3 minute read
LITTERA - TEREZA "CONTO DE PEDRO PAIVA
from LITTERA 2
Tereza
Tereza voltava para sua casa, em sua mão uma sacola com uma garrafa de pinga e outra de conhaque. Sua pele manchada e corpo obeso escondiam a beleza de outrora, apenas seus olhos verdes ficaram.
Advertisement
O trabalho de gari foi árduo, o pior era quando a molecada caçoava.
— Tereza cafetina!
— Terezinha cafetina!
Sua história era conhecida em toda cidade.
Chegou em casa, deixou as duas garrafas em cima de uma mesinha de canto, foi à cozinha e voltou com um copo americano, abriu a garrafa de pinga e tirou uma dose da metade do copo, tomou em um gole só, fechou os olhos e respirou, voltou para a cozinha e requentou a sopa do almoço.
Após a sopa, foi com seu copo até a mesinha, colocou outra dose de pinga e tomou.
— Mãe!Olhou de um lado, de outro.
— Mãe!
E finalmente viu o fantasma de sua filha maior num dos cantos do cômodo.

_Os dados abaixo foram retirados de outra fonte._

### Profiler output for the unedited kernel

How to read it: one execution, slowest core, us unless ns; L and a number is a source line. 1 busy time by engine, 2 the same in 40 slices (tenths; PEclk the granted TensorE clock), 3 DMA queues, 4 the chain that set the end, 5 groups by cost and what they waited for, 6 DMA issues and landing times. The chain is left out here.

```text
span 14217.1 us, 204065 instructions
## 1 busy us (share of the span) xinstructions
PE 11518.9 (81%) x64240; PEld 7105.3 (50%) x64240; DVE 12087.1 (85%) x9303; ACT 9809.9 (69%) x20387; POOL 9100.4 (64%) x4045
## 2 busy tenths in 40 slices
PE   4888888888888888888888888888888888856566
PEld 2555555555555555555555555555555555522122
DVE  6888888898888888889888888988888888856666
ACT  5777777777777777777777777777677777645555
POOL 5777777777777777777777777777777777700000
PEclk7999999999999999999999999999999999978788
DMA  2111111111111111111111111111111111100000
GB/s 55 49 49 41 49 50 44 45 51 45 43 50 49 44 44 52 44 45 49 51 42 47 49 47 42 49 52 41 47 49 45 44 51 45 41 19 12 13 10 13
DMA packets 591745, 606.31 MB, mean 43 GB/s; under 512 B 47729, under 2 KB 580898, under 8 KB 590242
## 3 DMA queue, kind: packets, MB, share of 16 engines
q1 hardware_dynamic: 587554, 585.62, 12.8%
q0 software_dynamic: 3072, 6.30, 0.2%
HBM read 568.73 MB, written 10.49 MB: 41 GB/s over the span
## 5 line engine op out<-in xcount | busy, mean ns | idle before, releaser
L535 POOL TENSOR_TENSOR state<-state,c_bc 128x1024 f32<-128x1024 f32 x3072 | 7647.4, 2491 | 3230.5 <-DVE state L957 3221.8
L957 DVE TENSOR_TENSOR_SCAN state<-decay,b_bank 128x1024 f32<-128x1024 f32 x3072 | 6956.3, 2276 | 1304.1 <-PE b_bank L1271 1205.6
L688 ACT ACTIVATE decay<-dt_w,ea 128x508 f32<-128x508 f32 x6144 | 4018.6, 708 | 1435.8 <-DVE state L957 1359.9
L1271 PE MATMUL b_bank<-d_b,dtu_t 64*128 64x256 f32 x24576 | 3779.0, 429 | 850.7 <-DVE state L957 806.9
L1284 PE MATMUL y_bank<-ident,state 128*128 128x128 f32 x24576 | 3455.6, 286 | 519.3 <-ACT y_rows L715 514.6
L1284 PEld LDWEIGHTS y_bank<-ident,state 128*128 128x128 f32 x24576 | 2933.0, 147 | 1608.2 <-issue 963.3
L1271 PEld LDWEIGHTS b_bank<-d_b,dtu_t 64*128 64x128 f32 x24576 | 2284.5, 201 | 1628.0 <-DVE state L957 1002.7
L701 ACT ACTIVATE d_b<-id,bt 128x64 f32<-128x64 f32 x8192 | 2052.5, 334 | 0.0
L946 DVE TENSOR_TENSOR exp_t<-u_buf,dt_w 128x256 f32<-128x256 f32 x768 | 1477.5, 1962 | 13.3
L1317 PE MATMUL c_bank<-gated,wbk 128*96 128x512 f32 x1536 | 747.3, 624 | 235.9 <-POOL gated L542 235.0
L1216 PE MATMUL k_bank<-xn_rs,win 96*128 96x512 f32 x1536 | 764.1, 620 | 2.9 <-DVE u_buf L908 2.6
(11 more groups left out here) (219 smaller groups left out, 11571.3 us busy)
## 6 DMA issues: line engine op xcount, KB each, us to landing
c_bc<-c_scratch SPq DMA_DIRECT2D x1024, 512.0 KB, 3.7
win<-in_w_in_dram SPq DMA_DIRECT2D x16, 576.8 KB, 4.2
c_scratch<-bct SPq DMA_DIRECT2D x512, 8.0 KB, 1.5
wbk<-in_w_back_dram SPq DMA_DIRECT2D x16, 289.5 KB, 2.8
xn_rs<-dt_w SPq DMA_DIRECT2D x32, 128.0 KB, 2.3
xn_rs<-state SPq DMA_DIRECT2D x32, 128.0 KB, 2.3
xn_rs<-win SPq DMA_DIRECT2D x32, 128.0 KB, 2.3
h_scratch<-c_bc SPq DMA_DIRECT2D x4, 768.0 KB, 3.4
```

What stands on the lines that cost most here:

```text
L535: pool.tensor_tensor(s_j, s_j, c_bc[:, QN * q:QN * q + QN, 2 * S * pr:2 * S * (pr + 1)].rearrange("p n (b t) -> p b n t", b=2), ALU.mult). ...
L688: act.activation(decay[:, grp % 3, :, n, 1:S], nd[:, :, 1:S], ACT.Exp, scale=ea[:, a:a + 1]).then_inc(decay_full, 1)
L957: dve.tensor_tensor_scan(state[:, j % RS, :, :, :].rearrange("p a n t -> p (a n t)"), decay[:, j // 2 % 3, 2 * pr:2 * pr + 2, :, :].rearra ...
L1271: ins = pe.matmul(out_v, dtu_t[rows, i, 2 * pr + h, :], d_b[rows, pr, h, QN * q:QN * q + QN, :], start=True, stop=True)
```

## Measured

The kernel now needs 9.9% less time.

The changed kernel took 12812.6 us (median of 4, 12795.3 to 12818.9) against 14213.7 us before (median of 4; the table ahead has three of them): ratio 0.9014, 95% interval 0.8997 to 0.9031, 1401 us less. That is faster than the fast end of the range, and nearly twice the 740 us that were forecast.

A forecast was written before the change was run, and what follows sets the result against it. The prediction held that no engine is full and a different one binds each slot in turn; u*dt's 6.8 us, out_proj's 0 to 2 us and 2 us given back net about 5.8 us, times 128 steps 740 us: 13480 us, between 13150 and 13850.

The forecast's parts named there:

E disse:
— O que você quer? Já falei para vocês não aparecerem mais aqui!
— Por que você fez aquilo com a gente?
— Você Cátia? Disse Tereza, colocando mais uma dose — Nunca quis nada com nada, só queria namorar; sair com os meninos; não trabalhava e nem me ajudava em casa.
— Eu só tinha dezessete anos!
— E era uma vagabunda! Em vez de ser puta aqui, foi ser em São Paulo.
— E minhas irmãs mereciam o mesmo? Elas estão atrás da senhora!
Tereza se virou e viu os fantasmas de suas outras duas filhas.
— Cássia! Carla!
— Cássia tinha quinze anos, e eu apenas treze! Disse Carla.
— Vocês iam virar putas mesmo!
— Talvez, mas estaríamos vivas! Disse Cássia.
Tereza colocou mais uma dose de pinga.
— Quanto recebeu pela gente? Perguntou Carla.
— Foram cinco mil e cinquenta reais e mais um litro de “Red Label”, que bebi na mesma noite.
Tereza sorriu e continuou:
— O dinheiro durou três meses, gastei no forró com homens e bebidas.
Cássia se aproximou.
— Mamãe! Vi Carla tossir e tossir nas madrugadas, em semanas seu catarro era só sangue, morreu em uma calçada às cinco da madrugada.
Tereza esvaziou sua garrafa de pinga em um só gole. Cássia continuou.
— Cátia morreu em seu ponto, espancadas pelos carecas nazistas, os malditos usaram correntes, a calçada ficou suja de sangue por dias.
— E você, Cássia, como morreu? Pergunta Tereza.
— Fugi de meu cafetão, ele me encontrou, apanhei tanto que fui parar no hospital, três dias depois morri.
Tereza abriu o conhaque e tomou no bico da garrafa.— O que vocês querem de mim?
Carla se aproximou e disse:
— Viemos te buscar, mamãe!
Tereza soltou a garrafa de conhaque, que se quebrou no chão, caiu de joelhos nos cacos, em seu cérebro veias explodiram, olhou as filhas, elas sorriram e desapareceram. Tereza morreu.
Foi enterrada em uma cova rasa no cemitério da cidade.
Um ano depois, uma bela moça parou em frente à cova rasa de Tereza e disse:
— Foram seis anos, queria te ver viva, desculpa, mas não consigo chorar.
Tirou um celular do bolso e digitou alguns números.
— Alô! Carla! Ela está morta, agora viva, sou só eu e você.
— Cátia! Quando você volta? Perguntou Carla pelo celular.
Disse uma e outra palavra para a irmã, desligou, olhou para a cova e disse:
— Adeus, mamãe!Cátia foi embora sem olhar para trás.